_Supplied entries_:
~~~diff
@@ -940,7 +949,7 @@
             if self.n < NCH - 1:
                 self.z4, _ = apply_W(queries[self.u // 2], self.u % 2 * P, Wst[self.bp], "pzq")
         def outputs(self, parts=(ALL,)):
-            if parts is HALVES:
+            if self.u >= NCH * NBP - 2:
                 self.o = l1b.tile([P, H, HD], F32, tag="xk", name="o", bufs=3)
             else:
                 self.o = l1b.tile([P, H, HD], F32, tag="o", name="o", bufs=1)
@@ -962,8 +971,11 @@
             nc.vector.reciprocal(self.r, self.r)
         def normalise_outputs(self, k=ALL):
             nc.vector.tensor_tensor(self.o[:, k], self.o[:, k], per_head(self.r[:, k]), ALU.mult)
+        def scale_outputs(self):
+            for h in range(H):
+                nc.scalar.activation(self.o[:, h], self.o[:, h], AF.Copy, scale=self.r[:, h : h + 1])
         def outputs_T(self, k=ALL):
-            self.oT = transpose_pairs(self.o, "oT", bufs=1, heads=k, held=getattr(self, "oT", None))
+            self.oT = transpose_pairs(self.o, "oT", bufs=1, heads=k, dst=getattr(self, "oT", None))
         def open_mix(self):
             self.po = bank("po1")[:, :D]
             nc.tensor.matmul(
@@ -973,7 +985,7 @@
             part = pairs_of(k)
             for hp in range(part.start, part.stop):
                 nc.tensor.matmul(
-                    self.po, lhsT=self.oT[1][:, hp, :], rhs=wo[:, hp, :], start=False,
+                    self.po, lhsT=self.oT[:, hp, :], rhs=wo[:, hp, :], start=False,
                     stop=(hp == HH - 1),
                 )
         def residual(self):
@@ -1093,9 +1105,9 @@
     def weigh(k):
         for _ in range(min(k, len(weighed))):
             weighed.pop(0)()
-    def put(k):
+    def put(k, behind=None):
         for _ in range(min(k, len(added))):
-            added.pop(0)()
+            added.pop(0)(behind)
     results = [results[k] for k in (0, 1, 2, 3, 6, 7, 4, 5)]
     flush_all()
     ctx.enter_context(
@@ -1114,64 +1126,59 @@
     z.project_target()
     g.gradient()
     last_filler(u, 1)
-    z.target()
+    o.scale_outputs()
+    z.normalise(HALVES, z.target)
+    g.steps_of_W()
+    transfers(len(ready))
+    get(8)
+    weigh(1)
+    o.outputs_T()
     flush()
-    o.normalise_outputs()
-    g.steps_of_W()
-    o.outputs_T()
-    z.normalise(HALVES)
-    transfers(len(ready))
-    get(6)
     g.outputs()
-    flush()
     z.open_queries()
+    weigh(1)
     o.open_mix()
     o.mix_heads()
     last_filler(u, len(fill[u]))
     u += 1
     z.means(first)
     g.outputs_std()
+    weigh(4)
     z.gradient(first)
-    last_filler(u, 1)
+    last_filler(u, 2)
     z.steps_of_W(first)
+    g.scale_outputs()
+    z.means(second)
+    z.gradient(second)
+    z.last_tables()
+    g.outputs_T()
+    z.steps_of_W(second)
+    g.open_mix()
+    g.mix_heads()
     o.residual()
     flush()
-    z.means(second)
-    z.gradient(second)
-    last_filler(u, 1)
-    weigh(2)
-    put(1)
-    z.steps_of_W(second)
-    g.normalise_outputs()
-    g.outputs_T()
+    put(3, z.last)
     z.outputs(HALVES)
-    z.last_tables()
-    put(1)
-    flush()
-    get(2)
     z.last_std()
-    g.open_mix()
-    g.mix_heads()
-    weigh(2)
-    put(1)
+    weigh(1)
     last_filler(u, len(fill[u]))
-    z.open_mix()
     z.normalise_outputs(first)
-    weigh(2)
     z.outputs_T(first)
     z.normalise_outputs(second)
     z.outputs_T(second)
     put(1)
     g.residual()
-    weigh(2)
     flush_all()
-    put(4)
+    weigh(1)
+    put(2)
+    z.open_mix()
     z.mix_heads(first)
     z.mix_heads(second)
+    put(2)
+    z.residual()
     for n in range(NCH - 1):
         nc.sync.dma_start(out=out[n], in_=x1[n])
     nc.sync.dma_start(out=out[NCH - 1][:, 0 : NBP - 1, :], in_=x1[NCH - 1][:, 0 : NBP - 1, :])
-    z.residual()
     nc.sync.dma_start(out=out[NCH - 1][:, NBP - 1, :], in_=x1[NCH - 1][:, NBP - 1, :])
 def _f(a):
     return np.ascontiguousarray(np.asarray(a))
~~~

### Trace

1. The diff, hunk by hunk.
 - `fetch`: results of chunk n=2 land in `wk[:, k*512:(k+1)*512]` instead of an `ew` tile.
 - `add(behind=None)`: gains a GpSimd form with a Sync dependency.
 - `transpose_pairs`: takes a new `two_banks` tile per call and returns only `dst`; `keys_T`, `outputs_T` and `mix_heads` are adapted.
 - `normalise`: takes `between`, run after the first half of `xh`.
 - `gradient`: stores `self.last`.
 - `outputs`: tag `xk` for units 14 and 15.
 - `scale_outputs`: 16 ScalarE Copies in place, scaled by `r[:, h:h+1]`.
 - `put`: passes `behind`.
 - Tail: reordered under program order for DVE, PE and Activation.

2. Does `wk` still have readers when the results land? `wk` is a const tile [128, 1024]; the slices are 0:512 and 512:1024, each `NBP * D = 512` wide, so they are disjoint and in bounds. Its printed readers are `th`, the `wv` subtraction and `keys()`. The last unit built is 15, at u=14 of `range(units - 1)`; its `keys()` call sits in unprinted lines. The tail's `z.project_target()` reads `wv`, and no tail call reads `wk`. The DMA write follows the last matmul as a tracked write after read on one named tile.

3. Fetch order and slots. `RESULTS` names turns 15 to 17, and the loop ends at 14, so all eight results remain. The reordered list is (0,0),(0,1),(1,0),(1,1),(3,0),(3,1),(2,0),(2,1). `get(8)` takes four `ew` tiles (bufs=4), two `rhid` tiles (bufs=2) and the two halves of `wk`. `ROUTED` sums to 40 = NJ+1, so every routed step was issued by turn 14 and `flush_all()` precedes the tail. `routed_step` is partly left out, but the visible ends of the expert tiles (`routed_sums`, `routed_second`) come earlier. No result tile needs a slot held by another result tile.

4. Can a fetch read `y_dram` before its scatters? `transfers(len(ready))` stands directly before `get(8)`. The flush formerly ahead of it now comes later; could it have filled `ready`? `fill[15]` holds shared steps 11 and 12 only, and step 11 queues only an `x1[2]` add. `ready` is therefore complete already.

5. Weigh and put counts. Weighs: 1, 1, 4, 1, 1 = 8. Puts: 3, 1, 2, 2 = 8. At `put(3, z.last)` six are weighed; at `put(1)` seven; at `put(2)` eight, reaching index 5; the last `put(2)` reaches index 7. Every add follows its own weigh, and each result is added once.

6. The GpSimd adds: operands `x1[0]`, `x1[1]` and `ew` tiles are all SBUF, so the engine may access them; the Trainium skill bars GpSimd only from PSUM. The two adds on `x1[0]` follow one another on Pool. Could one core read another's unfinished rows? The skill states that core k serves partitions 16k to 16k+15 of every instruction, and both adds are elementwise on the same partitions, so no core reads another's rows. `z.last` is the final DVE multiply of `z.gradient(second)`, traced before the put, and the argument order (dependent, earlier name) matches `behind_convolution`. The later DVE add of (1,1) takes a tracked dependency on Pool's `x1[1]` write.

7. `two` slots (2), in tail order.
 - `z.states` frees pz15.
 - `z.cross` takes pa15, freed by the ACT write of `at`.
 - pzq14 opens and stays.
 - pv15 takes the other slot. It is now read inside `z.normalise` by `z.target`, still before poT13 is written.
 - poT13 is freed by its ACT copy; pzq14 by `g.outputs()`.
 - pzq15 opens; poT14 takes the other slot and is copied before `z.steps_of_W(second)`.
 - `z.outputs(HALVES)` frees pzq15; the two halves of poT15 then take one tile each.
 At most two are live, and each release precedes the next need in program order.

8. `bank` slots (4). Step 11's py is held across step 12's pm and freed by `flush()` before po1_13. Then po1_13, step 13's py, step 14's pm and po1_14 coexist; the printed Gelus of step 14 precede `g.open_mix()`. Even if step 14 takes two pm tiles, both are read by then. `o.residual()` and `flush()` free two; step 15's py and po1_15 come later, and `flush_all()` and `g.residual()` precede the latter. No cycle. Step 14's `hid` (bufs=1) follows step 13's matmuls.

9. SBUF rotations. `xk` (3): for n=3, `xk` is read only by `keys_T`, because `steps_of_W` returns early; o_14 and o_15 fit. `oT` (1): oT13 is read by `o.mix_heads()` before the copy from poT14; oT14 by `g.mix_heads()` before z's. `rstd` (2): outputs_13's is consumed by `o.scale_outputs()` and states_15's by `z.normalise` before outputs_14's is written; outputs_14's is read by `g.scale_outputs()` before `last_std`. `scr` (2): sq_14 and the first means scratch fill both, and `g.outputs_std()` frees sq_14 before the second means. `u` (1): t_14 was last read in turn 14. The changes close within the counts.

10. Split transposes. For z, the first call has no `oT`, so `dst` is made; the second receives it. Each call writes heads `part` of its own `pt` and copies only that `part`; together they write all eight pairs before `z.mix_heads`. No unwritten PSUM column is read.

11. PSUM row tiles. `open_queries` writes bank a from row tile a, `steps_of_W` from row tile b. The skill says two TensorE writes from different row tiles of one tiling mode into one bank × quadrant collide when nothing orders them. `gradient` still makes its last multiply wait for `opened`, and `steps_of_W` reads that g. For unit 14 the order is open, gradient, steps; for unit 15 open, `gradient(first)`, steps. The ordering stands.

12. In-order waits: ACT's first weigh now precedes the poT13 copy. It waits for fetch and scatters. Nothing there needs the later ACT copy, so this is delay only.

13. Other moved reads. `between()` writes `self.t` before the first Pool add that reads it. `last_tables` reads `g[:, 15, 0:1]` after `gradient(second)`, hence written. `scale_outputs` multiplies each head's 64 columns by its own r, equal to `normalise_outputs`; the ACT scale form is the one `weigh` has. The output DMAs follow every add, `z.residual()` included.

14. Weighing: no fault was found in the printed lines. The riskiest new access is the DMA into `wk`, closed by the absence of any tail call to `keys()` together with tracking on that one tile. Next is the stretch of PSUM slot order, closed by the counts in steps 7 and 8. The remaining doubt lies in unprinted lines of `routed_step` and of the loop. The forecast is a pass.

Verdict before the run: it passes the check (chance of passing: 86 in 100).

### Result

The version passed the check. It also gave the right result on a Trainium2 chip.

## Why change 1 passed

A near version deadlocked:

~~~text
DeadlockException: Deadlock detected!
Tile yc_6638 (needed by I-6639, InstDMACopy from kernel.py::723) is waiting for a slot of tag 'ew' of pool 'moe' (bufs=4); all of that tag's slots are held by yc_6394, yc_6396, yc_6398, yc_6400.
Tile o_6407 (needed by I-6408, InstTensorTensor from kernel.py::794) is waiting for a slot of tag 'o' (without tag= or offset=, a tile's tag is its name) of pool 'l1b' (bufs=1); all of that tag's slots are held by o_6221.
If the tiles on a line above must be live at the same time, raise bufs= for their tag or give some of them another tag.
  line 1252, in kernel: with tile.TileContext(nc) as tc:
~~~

_Task objective_: Would you quote everything above from the line containing "run after the" down to the line containing "- Tail: reordered"? Include both of those lines and nothing else.

_Exercise result_:
 - `normalise`: takes `between`, run after the first half of `xh`.
 - `gradient`: stores `self.last`.
 - `outputs`: tag `xk` for units 14 and 15.
 - `scale_outputs`: 16 ScalarE Copies in place, scaled by `r[:, h:h+1]`.
 - `put`: passes `behind`.
 - Tail: reordered under program order for DVE, PE and Activation.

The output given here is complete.